社会人向けに教えているところもあります。そういう所を探す場合は、初心者向けの内容を扱っているか確認したほうが良いでしょう。経験者のみターゲットにしているところが多いからです。

家庭教師のような形で技術的なメンターを付けるという方法もあります。学習進行スピードや柔軟性という意味ではメンター契約してみてもらうと効果が高いと思います。気になったときだけデータの添削を依頼する、という手も有効です。

この方法が、コストや時間を考えると最も効率的です。

共通でいえること

学習方法はその時の状況次第で良いモノが変わりますが、何を学習すべきかということはハッキリ言えます。

【どう型紙を修正すれば希望の形になるのかを学習する

何かの服をつくるための基本的な型紙データや、3Dデータは無料で配布されています。ゼロから作るチカラよりも補正していく能力を鍛えた方が汎用性は高いと言い切れます。CLO公式のマーケットプレイスでも、公式が服のデータを無料配布しています。これらの服をベースに付け足したり、組み合わせることで殆どすべてのデザインの服を作ることが可能です。

服の表現には正解がなく、ゼロから学習すると時間がかかりすぎてしまいます。

型紙の知識が中途半端にあるとかえって迷ってしまう場合もあります。例えば、アバターをTポーズにして服を作っていく(そのままウエイト付けなどをする)場合、袖山はかなり低くしておく必要があります。こういった内容にも柔軟に対応できるのは修正や補正する知識です。
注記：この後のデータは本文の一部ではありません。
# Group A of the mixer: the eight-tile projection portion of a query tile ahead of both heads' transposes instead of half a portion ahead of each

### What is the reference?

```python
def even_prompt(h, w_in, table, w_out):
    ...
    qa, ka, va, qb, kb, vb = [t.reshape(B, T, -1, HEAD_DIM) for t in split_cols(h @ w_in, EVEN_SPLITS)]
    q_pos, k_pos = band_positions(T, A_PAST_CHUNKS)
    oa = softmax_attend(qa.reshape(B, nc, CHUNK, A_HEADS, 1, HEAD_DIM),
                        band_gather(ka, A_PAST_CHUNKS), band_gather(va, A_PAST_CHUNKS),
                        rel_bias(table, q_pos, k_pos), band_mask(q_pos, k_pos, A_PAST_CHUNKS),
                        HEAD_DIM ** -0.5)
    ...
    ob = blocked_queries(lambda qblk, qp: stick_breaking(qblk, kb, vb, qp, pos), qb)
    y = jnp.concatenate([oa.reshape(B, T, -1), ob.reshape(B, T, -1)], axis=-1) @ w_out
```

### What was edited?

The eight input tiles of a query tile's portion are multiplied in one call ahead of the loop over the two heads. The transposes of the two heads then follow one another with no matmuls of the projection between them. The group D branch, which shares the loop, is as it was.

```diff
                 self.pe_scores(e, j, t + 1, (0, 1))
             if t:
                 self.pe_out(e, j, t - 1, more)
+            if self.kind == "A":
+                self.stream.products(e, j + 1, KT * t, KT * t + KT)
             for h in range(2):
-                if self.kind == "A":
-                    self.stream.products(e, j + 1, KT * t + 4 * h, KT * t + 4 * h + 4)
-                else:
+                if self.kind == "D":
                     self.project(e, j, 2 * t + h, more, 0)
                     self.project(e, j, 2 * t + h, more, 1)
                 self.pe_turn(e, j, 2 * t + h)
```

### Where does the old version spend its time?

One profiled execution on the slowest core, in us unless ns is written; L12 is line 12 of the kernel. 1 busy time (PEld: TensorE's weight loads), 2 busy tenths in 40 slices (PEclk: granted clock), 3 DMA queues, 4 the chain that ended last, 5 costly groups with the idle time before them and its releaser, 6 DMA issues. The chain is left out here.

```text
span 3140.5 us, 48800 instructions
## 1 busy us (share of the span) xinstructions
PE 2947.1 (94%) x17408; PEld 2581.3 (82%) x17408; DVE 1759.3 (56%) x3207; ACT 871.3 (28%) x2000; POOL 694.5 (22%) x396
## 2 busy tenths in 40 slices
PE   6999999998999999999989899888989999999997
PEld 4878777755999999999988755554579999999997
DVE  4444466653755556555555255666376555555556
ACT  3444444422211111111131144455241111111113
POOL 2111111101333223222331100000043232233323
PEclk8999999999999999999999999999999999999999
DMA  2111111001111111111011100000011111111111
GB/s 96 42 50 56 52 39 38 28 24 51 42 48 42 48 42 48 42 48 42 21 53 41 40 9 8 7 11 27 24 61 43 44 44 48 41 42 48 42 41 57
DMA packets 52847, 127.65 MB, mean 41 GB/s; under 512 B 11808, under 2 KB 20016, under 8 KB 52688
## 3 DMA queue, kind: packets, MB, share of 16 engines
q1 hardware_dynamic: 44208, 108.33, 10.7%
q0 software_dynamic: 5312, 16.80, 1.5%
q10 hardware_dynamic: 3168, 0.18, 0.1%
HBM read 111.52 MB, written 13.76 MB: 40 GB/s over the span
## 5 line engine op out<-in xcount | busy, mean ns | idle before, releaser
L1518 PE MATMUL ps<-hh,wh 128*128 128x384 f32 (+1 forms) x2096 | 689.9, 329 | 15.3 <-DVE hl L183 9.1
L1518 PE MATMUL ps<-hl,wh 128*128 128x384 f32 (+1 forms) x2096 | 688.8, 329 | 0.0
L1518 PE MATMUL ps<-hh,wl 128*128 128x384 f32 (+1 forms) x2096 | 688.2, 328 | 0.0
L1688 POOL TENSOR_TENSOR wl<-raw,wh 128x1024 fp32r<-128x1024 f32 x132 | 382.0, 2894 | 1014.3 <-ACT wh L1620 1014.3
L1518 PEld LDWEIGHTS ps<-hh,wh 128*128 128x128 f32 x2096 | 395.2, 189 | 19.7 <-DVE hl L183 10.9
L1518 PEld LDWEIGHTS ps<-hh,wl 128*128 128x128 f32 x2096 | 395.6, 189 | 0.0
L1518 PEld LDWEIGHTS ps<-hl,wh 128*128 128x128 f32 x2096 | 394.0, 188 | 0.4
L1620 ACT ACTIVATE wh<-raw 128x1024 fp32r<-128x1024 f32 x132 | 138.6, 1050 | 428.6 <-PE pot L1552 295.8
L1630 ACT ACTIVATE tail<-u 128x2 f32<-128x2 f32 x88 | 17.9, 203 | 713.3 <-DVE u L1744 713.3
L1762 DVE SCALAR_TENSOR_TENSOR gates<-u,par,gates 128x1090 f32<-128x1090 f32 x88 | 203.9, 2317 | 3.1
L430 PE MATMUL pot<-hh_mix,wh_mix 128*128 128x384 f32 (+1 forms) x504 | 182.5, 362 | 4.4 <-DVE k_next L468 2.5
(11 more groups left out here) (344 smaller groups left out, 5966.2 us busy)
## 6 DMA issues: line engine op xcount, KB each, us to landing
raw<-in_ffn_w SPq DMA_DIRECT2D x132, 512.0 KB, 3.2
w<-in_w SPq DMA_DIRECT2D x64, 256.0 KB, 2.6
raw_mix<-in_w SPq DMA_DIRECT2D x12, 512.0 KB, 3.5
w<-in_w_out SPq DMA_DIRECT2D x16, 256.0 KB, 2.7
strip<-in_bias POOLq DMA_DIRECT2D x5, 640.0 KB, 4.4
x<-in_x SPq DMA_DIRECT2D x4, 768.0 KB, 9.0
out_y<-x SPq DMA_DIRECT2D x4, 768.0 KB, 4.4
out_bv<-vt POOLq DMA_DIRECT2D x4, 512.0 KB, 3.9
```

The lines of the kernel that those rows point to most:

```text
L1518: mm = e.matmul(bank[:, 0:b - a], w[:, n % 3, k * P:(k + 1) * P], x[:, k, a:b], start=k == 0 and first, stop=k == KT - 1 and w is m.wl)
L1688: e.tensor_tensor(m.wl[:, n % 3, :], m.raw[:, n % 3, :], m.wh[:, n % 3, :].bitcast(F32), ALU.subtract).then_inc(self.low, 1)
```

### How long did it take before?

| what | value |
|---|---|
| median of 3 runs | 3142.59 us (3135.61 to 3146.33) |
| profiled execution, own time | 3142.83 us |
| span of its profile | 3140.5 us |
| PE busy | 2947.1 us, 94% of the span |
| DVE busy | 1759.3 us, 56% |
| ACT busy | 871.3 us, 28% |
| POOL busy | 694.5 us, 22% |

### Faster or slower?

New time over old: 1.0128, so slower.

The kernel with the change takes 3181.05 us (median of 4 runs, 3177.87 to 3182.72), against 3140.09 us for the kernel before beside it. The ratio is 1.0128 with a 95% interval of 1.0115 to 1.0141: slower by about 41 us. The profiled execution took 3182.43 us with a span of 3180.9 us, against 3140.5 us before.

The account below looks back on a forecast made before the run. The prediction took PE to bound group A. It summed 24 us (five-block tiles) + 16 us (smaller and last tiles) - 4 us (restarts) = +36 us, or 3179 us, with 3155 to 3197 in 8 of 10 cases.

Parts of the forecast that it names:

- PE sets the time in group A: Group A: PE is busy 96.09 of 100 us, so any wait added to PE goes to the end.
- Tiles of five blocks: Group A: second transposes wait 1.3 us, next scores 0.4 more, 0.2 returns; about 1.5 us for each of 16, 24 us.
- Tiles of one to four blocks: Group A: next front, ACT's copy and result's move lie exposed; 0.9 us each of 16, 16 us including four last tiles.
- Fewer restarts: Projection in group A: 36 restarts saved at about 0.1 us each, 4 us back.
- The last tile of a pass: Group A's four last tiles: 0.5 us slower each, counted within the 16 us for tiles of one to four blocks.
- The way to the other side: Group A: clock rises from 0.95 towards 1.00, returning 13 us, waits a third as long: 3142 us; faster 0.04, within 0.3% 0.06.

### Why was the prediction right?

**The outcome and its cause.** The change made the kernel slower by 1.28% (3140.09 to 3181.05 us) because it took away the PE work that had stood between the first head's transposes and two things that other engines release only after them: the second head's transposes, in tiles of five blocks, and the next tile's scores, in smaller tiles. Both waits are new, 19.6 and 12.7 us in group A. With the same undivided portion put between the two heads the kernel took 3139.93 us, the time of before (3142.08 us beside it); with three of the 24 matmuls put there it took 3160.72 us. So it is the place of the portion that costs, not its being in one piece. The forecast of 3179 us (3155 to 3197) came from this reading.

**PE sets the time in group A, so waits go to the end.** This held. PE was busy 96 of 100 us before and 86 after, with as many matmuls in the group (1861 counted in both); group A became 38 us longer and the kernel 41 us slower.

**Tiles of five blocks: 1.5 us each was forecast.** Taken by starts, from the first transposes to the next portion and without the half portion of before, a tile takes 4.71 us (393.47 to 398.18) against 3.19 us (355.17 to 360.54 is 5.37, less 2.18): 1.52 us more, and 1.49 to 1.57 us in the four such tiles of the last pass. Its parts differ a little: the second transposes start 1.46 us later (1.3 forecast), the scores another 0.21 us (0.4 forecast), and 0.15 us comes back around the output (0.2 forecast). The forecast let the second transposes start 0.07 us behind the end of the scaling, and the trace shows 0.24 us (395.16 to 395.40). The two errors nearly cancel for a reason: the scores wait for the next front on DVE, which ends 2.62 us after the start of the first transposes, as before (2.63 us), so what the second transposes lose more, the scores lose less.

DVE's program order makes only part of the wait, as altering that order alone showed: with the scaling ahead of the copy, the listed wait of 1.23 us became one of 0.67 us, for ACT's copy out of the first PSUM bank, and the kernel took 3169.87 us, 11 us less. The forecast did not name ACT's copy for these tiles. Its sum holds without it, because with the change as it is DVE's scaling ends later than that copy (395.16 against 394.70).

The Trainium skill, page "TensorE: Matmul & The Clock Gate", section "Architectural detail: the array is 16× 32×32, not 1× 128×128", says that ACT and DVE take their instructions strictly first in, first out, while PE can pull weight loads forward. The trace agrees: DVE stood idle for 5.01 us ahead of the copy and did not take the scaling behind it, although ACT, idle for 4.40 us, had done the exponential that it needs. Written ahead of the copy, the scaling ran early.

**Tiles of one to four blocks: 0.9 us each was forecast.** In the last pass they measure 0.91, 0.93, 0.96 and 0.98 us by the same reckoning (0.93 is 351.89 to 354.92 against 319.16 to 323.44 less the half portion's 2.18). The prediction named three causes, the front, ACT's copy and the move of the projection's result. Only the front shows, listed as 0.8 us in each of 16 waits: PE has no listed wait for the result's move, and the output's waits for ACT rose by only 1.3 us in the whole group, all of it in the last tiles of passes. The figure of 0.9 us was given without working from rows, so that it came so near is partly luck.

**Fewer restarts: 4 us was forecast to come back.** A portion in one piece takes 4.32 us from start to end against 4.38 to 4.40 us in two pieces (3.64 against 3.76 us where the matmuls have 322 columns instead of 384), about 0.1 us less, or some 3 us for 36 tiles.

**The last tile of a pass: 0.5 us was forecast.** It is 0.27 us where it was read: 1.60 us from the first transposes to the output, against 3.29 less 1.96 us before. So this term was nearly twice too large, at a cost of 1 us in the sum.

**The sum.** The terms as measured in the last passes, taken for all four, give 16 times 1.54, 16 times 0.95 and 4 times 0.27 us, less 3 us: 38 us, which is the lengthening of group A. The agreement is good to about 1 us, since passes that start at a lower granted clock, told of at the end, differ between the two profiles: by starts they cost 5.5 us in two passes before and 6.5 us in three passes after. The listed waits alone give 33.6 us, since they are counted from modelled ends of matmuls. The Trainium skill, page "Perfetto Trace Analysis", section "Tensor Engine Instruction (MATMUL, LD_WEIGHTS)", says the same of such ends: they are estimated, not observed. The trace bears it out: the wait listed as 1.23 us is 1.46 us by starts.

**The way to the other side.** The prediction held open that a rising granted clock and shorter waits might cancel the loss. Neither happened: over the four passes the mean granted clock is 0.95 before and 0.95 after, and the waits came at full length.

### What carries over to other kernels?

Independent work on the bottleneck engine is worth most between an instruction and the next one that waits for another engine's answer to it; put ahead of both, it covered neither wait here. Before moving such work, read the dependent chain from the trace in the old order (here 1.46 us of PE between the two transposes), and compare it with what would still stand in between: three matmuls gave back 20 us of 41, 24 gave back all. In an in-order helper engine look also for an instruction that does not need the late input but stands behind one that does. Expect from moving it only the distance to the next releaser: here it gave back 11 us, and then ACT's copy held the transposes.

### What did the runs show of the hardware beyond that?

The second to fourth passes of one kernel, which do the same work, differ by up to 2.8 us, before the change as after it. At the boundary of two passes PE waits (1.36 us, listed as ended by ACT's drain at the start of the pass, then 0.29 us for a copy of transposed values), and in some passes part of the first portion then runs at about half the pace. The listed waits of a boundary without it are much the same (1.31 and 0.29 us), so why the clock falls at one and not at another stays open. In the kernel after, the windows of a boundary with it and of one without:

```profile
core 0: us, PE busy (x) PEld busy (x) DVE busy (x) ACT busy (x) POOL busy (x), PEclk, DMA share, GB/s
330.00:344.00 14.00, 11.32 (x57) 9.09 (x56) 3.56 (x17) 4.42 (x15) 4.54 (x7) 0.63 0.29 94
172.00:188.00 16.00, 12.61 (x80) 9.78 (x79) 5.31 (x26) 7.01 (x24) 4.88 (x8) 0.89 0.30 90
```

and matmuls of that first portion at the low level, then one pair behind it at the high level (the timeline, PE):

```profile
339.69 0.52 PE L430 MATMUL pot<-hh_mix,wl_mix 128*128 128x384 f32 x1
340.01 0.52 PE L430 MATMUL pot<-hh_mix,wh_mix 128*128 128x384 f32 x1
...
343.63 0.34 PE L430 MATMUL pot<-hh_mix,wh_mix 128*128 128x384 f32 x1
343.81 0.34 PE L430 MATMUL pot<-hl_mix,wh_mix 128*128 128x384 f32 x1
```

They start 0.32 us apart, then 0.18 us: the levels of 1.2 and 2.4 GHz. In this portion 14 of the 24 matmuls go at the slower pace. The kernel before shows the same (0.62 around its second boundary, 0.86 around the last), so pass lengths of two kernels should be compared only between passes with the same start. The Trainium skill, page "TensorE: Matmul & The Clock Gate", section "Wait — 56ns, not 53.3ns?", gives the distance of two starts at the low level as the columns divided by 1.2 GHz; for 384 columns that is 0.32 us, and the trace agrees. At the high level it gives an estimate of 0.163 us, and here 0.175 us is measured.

まとめると【服の構造と修正・補正方法が分かる人に2D/3Dを教えてもらう】という方法がもっとも効率的でオススメです。予算次第だと思いますが仕事や受注に活かせるなら、早めに身につけた方が結果的にお得です。

こういった内容を展開しているサービスや会社もありますし、SNSなどで探してみても良いでしょう。